Without delving too deeply into the brain-damaging science behind its benefits – like the difference between efferent and afferent messages produced by your motor neurons and sent and received by your brain – “Why a Leg?”, an article by Mark Fisher, owner of Mark Fisher Fitness in New York explains why this works.
Lift one foot off the ground just before you begin your first rep of the given exercise, Fisher explains, and you now have to resist the movement before creating it. A muscle group called the lateral subsystem gets “in gear” to do this, keeping your legs, hips, and spine in place.
Essentially, you’re engaging core muscles before performing an exercise that doesn’t just focus on strengthening your core.
But, as Fisher argues, a good strength workout involves as many muscles as possible, so it would behoove you to do some of the upper body work you normally do on two legs while standing on one.
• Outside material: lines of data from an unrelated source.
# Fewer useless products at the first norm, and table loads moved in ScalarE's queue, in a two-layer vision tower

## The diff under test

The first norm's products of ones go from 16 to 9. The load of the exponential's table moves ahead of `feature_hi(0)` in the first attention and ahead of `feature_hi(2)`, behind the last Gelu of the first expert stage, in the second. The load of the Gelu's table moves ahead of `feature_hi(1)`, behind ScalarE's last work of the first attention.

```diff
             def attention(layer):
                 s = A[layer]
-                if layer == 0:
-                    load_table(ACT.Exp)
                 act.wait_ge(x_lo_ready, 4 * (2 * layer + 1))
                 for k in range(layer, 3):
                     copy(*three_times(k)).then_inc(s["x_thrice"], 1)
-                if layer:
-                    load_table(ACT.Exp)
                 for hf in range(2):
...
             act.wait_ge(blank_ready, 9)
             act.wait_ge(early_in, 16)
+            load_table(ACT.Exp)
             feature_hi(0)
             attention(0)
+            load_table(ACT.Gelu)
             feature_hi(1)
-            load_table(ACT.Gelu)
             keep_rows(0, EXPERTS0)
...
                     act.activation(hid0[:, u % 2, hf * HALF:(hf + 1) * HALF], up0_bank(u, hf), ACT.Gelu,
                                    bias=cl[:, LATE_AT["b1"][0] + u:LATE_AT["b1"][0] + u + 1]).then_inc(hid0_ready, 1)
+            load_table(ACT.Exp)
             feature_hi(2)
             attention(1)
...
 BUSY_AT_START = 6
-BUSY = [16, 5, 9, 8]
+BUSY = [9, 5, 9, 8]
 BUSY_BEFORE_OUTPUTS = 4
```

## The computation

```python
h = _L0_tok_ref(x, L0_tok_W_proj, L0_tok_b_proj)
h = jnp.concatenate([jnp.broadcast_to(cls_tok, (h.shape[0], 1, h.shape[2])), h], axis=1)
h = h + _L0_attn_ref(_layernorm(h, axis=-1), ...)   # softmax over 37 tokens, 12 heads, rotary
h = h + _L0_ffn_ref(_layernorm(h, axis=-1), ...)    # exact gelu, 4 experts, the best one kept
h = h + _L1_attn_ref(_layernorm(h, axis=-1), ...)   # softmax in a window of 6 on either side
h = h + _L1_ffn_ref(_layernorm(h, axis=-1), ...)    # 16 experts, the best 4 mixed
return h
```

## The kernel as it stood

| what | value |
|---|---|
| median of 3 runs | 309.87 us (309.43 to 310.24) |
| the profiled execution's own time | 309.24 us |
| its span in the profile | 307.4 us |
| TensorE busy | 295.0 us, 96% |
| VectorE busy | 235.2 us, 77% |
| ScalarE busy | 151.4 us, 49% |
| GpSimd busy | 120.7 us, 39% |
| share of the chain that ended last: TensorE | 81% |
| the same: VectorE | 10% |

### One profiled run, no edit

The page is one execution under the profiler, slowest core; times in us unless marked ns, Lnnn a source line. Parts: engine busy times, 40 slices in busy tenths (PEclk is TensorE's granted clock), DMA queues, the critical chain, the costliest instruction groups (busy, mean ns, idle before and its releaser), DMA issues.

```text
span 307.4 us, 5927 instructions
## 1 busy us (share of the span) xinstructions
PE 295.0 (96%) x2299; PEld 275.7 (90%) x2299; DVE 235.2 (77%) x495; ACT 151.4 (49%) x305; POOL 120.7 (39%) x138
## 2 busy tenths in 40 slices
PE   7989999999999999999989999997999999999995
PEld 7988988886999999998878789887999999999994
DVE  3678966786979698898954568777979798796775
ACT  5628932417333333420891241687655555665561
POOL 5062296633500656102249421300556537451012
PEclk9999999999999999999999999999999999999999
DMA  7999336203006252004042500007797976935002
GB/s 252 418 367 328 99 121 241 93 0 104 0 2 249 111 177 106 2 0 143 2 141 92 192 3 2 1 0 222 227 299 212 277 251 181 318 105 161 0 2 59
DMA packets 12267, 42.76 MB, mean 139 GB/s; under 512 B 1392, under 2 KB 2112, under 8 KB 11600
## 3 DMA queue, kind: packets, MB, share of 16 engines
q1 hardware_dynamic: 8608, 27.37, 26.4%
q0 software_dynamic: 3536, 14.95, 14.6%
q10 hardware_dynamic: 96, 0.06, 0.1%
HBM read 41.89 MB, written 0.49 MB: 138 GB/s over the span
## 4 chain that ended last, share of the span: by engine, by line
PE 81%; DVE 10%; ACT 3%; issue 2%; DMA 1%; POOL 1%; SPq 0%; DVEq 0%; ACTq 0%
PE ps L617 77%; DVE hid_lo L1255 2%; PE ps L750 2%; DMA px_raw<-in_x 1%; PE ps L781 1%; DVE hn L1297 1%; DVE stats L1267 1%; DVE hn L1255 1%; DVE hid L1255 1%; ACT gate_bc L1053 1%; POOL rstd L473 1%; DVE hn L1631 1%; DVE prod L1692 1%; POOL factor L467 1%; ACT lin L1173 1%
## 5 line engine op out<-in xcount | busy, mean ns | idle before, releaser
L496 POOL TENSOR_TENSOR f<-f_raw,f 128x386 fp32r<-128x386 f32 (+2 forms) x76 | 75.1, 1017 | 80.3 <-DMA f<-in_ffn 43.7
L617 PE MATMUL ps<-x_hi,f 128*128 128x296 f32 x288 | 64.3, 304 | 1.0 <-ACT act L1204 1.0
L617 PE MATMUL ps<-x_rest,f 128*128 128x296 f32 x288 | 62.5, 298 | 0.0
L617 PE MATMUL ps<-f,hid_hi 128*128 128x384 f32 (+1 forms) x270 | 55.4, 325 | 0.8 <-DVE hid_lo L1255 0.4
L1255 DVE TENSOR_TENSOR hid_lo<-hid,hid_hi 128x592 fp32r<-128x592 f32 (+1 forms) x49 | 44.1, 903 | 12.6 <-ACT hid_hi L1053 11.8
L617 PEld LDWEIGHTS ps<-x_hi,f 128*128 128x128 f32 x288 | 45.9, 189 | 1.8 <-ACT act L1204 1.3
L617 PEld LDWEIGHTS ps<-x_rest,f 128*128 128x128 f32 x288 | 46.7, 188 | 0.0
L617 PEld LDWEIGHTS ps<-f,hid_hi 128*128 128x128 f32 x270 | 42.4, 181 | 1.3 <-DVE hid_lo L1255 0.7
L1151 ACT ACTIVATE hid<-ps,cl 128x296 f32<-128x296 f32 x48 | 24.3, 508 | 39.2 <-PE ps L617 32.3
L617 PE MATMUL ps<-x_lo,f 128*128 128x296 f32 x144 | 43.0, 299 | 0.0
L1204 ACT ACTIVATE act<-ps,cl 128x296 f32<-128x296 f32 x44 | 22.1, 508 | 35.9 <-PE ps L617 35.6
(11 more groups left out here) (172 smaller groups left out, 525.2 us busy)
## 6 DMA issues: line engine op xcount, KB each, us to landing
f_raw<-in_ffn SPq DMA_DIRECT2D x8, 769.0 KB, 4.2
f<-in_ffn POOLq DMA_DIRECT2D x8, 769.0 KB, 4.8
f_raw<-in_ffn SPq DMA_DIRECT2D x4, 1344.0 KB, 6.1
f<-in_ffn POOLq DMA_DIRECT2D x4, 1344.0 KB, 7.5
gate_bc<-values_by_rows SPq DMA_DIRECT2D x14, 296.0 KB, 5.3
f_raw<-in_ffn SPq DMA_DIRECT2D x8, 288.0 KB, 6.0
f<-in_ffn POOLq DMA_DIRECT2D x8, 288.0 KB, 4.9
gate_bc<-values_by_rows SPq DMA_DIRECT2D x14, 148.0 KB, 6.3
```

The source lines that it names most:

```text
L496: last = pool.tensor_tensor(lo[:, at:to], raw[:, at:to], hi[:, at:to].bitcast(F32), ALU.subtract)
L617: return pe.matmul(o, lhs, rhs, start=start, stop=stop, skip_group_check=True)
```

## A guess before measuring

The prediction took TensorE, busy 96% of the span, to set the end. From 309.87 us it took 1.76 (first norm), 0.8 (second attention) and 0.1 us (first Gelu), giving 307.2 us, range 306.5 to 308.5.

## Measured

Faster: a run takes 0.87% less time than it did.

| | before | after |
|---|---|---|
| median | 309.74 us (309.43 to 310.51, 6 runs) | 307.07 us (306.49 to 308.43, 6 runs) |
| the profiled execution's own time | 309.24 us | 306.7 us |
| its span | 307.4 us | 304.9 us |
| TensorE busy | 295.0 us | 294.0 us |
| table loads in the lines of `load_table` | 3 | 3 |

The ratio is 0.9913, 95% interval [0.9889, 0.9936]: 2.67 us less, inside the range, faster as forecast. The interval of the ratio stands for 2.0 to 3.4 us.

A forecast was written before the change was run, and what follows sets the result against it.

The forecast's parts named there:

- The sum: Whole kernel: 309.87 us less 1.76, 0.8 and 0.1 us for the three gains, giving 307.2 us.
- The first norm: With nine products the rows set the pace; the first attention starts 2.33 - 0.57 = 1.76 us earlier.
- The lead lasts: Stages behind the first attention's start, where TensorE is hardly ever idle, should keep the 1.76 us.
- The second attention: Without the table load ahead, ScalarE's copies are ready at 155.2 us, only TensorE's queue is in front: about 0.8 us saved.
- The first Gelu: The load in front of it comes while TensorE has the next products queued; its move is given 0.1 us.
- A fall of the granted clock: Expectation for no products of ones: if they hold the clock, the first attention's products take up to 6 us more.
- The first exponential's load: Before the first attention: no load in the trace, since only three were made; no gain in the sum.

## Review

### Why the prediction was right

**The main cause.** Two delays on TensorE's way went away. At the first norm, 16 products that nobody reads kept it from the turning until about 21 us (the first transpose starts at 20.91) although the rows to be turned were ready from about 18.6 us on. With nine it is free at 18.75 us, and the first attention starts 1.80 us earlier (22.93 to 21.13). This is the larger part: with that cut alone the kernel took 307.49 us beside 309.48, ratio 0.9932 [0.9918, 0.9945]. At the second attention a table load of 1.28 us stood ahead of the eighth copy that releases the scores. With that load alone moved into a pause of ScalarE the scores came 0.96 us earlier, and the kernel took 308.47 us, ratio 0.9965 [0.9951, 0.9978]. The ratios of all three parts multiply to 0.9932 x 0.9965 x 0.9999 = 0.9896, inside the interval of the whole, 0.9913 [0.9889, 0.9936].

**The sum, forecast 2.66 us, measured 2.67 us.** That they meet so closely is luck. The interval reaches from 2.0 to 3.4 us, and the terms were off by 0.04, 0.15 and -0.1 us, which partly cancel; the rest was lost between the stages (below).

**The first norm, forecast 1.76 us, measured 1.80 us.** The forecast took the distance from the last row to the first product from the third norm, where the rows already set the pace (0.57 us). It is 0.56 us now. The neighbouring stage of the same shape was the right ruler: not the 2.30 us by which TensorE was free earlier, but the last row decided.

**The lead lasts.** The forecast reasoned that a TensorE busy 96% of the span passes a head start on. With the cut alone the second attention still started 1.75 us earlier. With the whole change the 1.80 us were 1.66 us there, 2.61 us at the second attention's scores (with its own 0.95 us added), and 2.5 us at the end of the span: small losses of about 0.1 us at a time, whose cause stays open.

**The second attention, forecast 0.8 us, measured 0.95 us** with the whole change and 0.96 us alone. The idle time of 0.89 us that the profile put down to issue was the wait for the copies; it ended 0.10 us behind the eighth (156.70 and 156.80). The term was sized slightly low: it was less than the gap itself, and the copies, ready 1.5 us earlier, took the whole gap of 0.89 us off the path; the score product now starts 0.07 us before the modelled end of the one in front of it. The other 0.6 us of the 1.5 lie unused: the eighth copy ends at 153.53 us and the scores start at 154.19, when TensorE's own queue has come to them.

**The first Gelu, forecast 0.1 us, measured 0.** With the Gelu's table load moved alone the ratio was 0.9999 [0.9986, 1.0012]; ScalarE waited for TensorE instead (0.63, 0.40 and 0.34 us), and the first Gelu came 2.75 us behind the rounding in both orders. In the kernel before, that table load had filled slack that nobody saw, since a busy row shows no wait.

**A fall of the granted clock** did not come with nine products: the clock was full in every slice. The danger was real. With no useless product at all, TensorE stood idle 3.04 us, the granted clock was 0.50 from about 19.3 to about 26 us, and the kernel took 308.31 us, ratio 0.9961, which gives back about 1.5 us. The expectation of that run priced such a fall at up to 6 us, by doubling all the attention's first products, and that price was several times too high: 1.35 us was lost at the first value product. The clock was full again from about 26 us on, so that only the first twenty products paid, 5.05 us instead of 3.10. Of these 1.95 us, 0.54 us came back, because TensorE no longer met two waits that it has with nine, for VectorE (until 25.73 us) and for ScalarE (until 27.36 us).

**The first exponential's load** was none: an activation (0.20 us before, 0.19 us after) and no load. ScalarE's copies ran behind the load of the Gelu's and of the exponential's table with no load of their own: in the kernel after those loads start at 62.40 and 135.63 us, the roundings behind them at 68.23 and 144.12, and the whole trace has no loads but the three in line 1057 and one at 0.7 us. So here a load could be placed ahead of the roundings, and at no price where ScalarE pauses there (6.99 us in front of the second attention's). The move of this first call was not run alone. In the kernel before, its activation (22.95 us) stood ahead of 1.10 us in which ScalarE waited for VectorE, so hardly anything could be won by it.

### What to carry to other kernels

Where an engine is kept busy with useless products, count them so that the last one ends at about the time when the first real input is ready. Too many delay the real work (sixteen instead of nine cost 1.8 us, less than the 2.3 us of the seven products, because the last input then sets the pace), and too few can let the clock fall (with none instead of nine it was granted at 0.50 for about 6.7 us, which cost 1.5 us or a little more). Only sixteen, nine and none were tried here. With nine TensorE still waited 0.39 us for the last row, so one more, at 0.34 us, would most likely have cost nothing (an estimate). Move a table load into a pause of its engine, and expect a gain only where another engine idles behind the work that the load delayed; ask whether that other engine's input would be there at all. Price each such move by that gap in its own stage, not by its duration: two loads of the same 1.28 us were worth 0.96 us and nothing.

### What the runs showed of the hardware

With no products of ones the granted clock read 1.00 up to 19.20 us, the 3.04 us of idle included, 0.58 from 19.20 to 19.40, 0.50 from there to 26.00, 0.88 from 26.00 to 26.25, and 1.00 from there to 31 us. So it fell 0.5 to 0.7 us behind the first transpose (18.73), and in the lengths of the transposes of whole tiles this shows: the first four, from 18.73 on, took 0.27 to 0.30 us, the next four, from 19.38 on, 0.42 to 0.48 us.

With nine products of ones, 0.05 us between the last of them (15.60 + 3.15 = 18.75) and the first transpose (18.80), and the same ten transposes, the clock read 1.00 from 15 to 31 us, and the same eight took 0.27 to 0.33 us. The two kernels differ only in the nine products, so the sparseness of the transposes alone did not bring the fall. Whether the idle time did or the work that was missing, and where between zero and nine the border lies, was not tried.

To prove it, I want you to stand up.
Get up right away and do the move used to perform a weightlifting exercise you’re sure to know, alternating dumbbell bicep curls — but without the dumbbells.
Do a few easy ones just to warm up and then increase the effort. Really tighten the muscles in the front of your arm.
Now lift one leg slightly off the ground while continuing the alternating motion of the arms.
Immediately you will feel your abdominal muscles and the leg you are standing on working harder. This leg may even wobble a bit, but then you will find what you are looking for.
Now, that swing is why single leg lifts for your legs haven’t been mentioned yet. Because that swing is sure to increase if you try any variation of single-leg dumbbell squats or deadlifts – although all are really effective ways to work the quads, hamstrings and hamstrings. buttocks.
So if you’re really up for a challenge, try both. At first, just use your body weight and work inside a squat rack or have something sturdy nearby that you can hold on to for standing.